Word for word, return the lines from the start of the entries below through the line that has "2. Counts. NC".

(Entries taken from a collection)
-------------------------

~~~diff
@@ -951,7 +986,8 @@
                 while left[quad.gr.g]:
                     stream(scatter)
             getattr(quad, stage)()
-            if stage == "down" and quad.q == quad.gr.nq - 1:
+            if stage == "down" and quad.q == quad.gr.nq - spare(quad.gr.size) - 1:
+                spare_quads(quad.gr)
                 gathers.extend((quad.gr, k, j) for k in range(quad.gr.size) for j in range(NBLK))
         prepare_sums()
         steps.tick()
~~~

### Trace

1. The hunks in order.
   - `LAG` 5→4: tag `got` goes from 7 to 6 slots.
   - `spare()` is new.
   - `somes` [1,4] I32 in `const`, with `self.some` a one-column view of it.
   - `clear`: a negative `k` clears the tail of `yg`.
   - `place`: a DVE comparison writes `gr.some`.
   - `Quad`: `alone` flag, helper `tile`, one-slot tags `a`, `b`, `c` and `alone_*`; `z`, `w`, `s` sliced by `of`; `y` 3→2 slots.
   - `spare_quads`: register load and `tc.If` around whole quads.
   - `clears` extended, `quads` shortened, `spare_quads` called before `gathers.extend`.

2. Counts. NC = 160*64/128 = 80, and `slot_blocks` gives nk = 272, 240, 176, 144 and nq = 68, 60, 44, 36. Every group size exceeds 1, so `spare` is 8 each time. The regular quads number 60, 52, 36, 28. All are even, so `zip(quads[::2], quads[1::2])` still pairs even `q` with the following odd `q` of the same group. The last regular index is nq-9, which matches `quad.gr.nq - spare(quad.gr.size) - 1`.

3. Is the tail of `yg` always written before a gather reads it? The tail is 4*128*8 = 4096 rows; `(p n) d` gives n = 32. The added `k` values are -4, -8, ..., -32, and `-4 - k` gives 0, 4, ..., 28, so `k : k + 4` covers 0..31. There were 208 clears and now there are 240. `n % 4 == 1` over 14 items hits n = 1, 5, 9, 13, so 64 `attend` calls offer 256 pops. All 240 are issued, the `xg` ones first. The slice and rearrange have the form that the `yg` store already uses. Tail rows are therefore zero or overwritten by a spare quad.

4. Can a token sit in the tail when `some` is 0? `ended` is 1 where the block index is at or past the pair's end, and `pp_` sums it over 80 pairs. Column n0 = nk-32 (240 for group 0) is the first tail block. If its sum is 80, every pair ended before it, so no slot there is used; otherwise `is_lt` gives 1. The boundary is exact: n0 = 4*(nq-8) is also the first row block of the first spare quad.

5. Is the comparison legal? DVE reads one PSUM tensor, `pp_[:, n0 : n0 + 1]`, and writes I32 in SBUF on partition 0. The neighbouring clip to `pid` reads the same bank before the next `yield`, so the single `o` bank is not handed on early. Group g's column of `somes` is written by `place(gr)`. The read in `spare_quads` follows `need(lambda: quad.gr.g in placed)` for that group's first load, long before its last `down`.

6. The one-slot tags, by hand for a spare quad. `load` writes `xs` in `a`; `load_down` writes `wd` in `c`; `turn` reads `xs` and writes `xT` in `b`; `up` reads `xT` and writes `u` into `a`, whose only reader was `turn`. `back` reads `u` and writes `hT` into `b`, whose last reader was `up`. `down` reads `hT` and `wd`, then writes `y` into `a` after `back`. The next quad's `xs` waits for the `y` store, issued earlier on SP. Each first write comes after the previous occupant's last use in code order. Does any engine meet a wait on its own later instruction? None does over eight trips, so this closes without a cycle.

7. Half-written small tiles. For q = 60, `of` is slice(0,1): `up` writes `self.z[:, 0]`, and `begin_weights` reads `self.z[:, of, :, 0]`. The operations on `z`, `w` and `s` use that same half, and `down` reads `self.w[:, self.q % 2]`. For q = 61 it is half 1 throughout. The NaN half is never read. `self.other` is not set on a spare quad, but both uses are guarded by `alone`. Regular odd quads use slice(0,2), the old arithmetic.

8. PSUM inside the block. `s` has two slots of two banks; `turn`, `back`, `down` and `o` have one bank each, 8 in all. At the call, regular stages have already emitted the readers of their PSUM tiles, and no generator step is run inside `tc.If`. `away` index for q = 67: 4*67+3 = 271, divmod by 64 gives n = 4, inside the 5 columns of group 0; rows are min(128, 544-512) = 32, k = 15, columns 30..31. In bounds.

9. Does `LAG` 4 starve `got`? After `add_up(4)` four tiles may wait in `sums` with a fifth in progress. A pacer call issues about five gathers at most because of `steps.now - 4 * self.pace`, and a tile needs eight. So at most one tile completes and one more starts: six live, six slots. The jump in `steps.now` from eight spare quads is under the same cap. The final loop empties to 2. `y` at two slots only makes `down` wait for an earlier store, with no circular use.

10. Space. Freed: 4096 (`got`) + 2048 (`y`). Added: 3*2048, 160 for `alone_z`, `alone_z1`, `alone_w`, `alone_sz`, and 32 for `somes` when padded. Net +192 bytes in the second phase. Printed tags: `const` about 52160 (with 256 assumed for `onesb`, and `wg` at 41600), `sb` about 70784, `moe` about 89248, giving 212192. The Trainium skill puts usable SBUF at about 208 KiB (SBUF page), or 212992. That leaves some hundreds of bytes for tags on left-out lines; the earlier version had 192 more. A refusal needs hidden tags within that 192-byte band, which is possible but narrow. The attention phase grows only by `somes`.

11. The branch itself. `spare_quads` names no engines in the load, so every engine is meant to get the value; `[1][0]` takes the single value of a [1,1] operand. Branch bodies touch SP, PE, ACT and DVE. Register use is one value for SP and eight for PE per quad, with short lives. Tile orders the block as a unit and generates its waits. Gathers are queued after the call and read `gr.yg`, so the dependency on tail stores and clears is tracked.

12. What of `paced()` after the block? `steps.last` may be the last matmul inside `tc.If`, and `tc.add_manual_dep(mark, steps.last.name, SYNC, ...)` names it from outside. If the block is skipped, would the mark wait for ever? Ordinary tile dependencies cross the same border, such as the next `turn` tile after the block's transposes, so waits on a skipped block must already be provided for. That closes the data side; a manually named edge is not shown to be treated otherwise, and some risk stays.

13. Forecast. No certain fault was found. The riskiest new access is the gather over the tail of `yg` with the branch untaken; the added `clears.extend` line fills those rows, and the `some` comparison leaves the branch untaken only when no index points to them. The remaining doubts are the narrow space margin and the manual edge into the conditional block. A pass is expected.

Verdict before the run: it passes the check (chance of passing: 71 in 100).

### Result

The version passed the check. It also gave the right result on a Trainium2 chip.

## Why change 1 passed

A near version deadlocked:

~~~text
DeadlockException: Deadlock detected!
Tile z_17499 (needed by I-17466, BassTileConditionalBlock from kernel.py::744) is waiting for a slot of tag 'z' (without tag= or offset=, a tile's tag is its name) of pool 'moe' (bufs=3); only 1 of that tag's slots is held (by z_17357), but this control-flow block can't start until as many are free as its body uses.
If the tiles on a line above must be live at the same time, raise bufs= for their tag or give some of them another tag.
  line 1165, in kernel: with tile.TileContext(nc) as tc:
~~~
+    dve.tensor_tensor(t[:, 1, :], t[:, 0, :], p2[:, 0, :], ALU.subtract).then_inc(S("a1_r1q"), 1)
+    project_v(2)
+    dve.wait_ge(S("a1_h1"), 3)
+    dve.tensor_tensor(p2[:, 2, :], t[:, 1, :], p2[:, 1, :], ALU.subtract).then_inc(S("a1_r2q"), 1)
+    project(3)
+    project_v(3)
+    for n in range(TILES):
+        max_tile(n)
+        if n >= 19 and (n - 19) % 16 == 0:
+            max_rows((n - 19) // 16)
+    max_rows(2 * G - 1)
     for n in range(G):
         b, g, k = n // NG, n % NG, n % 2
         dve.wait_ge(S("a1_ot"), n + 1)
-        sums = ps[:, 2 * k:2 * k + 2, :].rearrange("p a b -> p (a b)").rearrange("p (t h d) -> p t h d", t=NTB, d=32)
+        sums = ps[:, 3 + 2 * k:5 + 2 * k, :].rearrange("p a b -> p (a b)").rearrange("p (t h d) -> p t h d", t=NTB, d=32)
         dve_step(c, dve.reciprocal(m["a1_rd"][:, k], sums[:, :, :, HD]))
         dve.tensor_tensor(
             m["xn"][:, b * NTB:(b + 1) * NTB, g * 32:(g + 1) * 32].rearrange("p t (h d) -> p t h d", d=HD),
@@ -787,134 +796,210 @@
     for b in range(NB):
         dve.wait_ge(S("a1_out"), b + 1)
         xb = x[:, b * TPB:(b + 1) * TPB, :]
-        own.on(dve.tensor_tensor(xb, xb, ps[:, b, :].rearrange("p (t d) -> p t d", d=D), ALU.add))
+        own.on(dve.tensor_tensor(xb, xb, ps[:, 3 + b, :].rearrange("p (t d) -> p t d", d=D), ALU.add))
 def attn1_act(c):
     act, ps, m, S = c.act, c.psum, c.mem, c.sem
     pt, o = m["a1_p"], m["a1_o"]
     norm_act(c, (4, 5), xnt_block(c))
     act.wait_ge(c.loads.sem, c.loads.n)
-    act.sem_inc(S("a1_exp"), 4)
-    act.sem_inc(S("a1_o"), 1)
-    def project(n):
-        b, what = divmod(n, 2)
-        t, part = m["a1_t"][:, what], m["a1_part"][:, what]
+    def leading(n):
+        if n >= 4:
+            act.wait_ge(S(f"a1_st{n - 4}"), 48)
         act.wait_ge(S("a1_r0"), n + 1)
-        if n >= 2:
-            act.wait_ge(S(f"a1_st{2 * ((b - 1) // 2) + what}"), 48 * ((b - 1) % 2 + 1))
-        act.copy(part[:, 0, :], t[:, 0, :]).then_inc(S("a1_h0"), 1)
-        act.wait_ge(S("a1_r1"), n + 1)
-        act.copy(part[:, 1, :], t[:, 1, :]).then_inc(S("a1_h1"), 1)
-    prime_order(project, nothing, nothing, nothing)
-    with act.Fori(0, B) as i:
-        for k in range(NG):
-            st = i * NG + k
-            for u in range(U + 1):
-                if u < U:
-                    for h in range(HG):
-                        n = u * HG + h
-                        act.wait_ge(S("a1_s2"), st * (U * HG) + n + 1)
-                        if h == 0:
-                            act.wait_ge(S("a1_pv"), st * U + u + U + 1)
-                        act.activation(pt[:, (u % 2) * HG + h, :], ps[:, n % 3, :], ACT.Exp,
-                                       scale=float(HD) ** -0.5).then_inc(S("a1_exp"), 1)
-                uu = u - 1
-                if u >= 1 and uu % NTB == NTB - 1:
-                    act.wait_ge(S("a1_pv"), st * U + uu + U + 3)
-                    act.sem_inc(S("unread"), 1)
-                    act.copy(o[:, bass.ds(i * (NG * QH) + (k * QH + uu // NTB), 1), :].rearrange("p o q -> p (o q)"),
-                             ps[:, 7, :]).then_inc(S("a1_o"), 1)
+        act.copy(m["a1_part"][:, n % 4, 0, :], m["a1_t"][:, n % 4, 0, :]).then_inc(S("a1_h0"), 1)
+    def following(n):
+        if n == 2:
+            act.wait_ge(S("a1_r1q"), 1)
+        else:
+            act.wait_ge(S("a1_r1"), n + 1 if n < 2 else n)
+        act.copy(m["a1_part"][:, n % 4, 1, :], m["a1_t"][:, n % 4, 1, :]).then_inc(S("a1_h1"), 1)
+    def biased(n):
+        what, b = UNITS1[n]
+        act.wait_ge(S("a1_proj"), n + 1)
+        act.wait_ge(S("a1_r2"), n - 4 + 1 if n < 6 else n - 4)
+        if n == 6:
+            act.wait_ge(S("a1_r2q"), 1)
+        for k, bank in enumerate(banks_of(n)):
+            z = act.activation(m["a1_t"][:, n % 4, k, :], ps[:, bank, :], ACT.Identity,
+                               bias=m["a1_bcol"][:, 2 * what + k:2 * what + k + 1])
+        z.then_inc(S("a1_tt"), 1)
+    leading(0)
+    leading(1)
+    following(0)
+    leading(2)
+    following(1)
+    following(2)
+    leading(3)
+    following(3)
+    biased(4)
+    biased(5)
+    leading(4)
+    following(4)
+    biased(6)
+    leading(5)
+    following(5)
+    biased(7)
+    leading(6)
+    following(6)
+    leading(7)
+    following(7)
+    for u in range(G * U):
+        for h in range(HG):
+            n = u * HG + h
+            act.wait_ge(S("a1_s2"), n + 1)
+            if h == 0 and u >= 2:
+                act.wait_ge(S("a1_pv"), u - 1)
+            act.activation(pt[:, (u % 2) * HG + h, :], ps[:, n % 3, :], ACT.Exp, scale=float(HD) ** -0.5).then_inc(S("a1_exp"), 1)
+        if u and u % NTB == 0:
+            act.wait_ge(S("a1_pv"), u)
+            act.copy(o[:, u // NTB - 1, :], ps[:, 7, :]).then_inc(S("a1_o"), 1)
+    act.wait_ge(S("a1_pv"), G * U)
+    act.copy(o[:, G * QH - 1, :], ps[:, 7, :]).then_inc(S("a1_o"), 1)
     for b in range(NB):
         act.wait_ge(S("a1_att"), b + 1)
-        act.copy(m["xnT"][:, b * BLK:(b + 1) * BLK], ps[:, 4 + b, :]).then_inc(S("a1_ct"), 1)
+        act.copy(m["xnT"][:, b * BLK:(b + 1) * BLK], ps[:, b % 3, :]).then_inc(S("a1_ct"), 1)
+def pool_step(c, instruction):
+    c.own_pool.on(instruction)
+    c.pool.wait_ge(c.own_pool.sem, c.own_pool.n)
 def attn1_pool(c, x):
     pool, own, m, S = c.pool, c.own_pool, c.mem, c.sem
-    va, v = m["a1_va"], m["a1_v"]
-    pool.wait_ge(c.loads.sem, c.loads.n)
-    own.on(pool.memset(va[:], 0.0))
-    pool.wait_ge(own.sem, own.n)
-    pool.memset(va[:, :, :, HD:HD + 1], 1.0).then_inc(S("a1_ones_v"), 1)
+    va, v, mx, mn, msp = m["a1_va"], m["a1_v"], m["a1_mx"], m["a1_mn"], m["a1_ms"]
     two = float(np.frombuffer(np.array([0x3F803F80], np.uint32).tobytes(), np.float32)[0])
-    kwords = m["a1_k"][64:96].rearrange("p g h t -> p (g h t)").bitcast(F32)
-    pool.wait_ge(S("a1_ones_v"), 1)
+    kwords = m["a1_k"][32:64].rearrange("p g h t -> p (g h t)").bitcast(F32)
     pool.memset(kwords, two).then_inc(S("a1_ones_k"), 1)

-------------------------

ANSWER TO THIS TASK:
~~~diff
@@ -951,7 +986,8 @@
                 while left[quad.gr.g]:
                     stream(scatter)
             getattr(quad, stage)()
-            if stage == "down" and quad.q == quad.gr.nq - 1:
+            if stage == "down" and quad.q == quad.gr.nq - spare(quad.gr.size) - 1:
+                spare_quads(quad.gr)
                 gathers.extend((quad.gr, k, j) for k in range(quad.gr.size) for j in range(NBLK))
         prepare_sums()
         steps.tick()
~~~

### Trace

1. The hunks in order.
   - `LAG` 5→4: tag `got` goes from 7 to 6 slots.
   - `spare()` is new.
   - `somes` [1,4] I32 in `const`, with `self.some` a one-column view of it.
   - `clear`: a negative `k` clears the tail of `yg`.
   - `place`: a DVE comparison writes `gr.some`.
   - `Quad`: `alone` flag, helper `tile`, one-slot tags `a`, `b`, `c` and `alone_*`; `z`, `w`, `s` sliced by `of`; `y` 3→2 slots.
   - `spare_quads`: register load and `tc.If` around whole quads.
   - `clears` extended, `quads` shortened, `spare_quads` called before `gathers.extend`.

2. Counts. NC = 160*64/128 = 80, and `slot_blocks` gives nk = 272, 240, 176, 144 and nq = 68, 60, 44, 36. Every group size exceeds 1, so `spare` is 8 each time. The regular quads number 60, 52, 36, 28. All are even, so `zip(quads[::2], quads[1::2])` still pairs even `q` with the following odd `q` of the same group. The last regular index is nq-9, which matches `quad.gr.nq - spare(quad.gr.size) - 1`.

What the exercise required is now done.